### WHAT YOU ARE ASKED TO DO
From the listing below, reproduce word for word the part that opens with the line containing "The delicate point" and closes with the line containing "The trace in hindsight. The"; reproduce nothing else.

### SUPPLIED RECORDS

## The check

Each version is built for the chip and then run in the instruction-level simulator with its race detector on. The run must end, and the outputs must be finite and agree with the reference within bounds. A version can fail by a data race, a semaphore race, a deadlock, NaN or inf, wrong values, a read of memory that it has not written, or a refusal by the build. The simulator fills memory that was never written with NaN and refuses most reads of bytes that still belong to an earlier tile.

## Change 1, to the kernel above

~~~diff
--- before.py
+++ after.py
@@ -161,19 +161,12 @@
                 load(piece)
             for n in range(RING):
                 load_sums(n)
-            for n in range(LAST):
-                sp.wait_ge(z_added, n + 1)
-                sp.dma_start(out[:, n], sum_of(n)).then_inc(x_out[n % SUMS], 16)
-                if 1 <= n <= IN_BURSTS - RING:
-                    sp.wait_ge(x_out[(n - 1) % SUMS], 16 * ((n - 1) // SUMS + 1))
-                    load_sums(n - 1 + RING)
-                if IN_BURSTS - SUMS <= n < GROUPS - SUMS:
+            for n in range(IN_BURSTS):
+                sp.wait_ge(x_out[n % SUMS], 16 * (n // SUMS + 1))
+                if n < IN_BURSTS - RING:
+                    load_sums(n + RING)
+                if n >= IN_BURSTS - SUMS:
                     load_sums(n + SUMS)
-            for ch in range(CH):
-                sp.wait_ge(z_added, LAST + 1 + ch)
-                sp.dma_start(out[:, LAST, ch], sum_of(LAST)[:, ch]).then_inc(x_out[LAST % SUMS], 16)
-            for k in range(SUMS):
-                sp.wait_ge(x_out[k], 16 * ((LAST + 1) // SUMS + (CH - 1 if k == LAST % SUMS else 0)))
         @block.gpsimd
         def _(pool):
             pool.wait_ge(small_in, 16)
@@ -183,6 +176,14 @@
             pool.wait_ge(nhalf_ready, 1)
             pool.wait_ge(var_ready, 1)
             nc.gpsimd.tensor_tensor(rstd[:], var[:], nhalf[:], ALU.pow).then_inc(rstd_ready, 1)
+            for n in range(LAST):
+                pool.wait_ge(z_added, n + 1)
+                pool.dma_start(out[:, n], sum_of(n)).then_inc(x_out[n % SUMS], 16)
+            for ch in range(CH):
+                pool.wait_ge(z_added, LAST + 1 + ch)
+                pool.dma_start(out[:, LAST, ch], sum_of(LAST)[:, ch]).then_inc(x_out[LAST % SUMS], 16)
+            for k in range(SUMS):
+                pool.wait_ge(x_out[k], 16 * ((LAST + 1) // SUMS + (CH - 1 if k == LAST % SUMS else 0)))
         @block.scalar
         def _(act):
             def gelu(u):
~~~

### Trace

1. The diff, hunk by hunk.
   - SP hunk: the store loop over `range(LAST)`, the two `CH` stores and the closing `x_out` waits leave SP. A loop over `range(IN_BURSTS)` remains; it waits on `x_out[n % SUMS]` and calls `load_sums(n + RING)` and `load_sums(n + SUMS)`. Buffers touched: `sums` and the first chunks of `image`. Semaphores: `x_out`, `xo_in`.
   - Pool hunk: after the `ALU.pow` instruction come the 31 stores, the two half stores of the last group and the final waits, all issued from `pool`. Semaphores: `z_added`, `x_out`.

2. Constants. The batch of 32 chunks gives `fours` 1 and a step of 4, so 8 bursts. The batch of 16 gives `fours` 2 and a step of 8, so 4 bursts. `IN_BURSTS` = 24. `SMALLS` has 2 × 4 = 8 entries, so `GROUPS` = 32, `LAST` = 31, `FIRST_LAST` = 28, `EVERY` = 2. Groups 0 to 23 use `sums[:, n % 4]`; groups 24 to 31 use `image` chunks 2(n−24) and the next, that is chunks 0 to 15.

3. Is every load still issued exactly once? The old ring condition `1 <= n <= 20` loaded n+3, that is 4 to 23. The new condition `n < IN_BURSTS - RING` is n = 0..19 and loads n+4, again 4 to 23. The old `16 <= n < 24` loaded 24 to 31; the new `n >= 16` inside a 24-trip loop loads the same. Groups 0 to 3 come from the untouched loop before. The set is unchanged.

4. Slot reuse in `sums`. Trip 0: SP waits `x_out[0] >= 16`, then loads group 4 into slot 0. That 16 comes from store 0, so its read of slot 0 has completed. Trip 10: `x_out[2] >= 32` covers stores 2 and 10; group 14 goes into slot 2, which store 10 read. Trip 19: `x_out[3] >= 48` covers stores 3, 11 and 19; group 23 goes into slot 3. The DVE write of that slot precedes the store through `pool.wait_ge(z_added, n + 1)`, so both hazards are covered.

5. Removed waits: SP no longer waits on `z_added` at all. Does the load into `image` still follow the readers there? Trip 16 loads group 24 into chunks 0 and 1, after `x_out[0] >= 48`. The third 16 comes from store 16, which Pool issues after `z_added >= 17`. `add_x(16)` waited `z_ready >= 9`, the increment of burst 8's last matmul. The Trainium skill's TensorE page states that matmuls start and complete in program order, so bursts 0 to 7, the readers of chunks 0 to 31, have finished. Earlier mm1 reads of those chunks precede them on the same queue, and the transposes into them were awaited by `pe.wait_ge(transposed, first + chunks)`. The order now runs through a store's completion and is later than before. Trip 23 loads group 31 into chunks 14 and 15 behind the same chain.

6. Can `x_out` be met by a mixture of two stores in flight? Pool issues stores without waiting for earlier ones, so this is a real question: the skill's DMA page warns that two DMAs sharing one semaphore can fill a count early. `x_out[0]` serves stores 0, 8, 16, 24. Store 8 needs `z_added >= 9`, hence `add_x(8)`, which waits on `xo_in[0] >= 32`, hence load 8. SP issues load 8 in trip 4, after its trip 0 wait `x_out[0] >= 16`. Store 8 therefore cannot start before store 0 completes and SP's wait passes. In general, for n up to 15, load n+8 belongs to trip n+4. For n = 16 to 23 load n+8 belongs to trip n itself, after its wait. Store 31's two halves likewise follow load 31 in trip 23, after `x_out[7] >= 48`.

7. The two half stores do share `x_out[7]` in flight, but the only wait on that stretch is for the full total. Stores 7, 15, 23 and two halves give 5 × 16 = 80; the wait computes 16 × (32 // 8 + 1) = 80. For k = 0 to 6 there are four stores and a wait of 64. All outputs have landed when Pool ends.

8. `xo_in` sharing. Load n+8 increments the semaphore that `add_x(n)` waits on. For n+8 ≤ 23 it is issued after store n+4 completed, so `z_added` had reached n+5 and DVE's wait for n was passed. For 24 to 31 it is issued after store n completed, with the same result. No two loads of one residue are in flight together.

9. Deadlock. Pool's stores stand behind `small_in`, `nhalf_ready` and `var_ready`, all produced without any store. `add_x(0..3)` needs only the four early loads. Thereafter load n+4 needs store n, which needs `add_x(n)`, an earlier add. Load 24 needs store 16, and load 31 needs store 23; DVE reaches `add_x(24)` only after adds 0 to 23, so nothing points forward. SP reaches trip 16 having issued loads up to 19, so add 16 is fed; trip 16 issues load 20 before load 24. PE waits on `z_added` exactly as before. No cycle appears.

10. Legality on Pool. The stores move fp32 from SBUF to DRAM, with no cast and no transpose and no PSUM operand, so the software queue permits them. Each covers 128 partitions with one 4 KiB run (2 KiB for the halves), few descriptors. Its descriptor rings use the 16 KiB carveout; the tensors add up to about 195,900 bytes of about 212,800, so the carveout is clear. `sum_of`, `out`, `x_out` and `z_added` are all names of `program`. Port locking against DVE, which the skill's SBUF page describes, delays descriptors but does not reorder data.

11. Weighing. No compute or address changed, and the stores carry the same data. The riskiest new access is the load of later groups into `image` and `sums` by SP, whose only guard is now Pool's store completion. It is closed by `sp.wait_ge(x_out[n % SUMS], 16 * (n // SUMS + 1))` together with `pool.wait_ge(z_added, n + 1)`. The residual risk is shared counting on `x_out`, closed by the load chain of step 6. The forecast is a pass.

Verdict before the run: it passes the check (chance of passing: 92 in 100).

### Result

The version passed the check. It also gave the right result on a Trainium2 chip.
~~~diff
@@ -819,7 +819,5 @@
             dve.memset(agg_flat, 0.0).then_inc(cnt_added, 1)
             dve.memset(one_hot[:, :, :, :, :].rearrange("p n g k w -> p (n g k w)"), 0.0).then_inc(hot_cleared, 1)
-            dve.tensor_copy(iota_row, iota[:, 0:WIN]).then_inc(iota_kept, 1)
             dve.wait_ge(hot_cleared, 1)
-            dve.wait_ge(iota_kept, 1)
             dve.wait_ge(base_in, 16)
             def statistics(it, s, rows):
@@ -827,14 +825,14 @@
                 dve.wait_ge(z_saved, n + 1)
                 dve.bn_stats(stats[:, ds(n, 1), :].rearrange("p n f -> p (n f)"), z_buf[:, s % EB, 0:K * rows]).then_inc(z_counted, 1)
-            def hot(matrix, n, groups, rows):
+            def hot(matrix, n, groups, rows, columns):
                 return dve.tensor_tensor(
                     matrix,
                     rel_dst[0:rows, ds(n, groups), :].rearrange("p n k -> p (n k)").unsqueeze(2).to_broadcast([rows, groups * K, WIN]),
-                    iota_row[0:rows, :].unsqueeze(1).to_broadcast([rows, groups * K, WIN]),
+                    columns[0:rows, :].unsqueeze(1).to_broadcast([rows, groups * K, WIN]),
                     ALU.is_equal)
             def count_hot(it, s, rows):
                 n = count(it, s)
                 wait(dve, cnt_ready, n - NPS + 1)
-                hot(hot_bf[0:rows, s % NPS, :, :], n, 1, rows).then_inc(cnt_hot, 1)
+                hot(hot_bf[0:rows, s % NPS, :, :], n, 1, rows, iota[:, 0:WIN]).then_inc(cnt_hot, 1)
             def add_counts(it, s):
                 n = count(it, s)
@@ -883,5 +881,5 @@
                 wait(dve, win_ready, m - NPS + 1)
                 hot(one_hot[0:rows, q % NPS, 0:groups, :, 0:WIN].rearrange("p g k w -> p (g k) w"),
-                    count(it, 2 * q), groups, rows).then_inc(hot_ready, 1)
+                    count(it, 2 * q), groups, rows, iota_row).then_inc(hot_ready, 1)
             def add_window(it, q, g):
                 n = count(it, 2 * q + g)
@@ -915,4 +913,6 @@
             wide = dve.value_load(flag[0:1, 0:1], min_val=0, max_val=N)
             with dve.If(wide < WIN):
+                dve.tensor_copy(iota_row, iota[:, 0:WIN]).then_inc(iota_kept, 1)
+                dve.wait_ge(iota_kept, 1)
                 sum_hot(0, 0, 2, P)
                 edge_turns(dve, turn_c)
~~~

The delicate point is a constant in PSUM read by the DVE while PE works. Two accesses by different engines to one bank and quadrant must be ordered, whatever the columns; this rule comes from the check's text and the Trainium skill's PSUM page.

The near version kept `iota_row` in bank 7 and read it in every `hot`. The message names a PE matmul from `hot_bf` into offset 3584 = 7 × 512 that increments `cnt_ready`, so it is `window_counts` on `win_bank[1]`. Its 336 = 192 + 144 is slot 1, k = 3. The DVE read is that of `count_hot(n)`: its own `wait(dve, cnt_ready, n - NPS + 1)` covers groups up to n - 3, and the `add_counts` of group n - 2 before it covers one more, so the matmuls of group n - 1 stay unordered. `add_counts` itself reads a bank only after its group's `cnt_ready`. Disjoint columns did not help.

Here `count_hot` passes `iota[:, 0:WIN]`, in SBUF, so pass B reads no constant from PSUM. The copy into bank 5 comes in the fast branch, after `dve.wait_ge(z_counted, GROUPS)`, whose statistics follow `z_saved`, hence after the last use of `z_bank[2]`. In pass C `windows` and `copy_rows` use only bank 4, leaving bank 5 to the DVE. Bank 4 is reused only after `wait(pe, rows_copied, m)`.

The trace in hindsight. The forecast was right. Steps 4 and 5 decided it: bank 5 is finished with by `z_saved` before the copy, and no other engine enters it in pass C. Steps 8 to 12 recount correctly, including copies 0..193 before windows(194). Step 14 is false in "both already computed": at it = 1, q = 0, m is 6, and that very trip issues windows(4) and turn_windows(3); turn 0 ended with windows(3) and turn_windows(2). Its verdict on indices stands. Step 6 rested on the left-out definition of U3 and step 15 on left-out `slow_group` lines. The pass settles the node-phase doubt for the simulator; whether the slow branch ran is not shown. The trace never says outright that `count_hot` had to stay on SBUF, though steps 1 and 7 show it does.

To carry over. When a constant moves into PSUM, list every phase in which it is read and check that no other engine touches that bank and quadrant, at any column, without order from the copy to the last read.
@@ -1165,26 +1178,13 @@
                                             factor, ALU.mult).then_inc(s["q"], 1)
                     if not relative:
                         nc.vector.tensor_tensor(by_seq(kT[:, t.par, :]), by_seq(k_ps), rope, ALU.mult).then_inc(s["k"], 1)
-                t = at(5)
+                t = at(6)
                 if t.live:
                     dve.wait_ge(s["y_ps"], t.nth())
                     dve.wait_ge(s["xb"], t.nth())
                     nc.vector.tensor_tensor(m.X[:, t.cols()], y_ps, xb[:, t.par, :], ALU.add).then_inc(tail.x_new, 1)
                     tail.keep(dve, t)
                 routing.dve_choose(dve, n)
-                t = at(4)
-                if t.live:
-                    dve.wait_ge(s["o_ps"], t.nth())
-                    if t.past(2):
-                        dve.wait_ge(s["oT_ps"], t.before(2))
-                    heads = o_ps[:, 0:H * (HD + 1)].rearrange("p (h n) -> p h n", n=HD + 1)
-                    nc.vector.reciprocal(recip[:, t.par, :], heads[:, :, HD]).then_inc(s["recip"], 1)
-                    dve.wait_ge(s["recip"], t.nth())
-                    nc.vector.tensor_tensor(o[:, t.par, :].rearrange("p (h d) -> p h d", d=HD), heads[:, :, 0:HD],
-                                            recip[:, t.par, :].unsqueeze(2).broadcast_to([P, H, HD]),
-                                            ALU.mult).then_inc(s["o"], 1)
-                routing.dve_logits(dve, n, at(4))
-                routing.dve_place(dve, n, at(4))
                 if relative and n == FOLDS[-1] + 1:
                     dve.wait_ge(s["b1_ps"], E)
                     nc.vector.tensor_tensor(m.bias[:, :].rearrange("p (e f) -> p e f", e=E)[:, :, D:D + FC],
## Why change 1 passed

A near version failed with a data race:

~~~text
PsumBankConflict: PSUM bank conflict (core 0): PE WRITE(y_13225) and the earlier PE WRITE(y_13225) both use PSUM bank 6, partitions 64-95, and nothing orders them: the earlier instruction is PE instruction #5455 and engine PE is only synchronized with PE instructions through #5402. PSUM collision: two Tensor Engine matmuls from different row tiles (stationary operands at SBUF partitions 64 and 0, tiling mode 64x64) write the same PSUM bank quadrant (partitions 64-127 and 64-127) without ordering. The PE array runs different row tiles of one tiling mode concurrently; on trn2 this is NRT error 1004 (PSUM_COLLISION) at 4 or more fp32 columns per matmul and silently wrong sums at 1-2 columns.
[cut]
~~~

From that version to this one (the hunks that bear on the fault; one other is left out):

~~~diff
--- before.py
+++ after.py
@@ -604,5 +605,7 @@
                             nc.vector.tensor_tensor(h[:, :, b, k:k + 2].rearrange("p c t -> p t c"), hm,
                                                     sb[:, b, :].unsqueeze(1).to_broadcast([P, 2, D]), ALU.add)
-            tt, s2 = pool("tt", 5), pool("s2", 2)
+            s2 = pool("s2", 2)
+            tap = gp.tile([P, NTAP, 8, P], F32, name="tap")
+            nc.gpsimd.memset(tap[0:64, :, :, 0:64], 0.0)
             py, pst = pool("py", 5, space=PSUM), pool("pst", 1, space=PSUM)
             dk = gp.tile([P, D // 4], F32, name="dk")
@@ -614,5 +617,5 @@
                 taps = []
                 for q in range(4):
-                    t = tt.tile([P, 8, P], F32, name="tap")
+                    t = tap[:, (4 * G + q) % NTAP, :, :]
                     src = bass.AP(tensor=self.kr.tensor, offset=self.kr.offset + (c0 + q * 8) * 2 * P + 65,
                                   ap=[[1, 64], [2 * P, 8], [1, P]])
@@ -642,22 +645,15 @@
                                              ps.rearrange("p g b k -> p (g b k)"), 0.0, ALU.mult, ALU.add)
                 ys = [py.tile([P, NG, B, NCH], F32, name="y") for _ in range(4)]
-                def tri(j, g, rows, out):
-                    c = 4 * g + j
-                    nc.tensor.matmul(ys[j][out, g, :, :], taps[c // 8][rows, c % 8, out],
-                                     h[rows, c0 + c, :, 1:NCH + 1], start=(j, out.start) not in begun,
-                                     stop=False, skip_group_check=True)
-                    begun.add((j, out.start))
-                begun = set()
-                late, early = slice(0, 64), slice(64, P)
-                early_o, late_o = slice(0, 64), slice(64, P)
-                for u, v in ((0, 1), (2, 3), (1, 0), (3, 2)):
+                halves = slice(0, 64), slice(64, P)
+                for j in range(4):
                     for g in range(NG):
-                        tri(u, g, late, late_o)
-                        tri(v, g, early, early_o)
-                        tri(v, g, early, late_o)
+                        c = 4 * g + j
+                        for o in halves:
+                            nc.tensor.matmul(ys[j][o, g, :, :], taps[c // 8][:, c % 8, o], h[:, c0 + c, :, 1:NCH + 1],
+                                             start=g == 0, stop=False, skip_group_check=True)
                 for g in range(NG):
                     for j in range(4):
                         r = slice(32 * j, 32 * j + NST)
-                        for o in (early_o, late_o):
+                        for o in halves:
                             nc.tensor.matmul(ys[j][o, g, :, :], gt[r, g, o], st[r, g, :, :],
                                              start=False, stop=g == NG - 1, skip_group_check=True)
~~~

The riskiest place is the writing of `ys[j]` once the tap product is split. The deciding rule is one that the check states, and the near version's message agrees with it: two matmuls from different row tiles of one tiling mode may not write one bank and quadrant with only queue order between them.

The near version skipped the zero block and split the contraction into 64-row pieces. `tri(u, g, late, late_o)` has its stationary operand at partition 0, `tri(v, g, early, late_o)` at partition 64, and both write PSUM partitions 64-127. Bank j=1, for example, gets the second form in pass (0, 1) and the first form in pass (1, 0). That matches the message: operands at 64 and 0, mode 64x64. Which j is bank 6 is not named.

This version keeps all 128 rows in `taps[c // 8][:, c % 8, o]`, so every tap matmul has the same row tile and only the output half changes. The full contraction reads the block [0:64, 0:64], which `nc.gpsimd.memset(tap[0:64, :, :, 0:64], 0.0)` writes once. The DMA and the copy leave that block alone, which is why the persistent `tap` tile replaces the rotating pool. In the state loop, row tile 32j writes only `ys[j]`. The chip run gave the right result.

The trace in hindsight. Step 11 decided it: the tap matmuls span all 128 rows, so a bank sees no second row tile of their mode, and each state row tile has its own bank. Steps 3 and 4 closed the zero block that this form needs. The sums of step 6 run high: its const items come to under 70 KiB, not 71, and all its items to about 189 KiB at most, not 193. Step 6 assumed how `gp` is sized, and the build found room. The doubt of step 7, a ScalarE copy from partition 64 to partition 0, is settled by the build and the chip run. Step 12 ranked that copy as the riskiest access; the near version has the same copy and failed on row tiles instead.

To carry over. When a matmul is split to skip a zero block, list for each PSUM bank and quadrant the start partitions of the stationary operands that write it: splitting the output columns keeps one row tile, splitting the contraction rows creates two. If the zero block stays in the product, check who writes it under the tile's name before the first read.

### SOLUTION TO THIS EXERCISE
The delicate point is a constant in PSUM read by the DVE while PE works. Two accesses by different engines to one bank and quadrant must be ordered, whatever the columns; this rule comes from the check's text and the Trainium skill's PSUM page.

The near version kept `iota_row` in bank 7 and read it in every `hot`. The message names a PE matmul from `hot_bf` into offset 3584 = 7 × 512 that increments `cnt_ready`, so it is `window_counts` on `win_bank[1]`. Its 336 = 192 + 144 is slot 1, k = 3. The DVE read is that of `count_hot(n)`: its own `wait(dve, cnt_ready, n - NPS + 1)` covers groups up to n - 3, and the `add_counts` of group n - 2 before it covers one more, so the matmuls of group n - 1 stay unordered. `add_counts` itself reads a bank only after its group's `cnt_ready`. Disjoint columns did not help.

Here `count_hot` passes `iota[:, 0:WIN]`, in SBUF, so pass B reads no constant from PSUM. The copy into bank 5 comes in the fast branch, after `dve.wait_ge(z_counted, GROUPS)`, whose statistics follow `z_saved`, hence after the last use of `z_bank[2]`. In pass C `windows` and `copy_rows` use only bank 4, leaving bank 5 to the DVE. Bank 4 is reused only after `wait(pe, rows_copied, m)`.

The trace in hindsight. The forecast was right. Steps 4 and 5 decided it: bank 5 is finished with by `z_saved` before the copy, and no other engine enters it in pass C. Steps 8 to 12 recount correctly, including copies 0..193 before windows(194). Step 14 is false in "both already computed": at it = 1, q = 0, m is 6, and that very trip issues windows(4) and turn_windows(3); turn 0 ended with windows(3) and turn_windows(2). Its verdict on indices stands. Step 6 rested on the left-out definition of U3 and step 15 on left-out `slow_group` lines. The pass settles the node-phase doubt for the simulator; whether the slow branch ran is not shown. The trace never says outright that `count_hot` had to stay on SBUF, though steps 1 and 7 show it does.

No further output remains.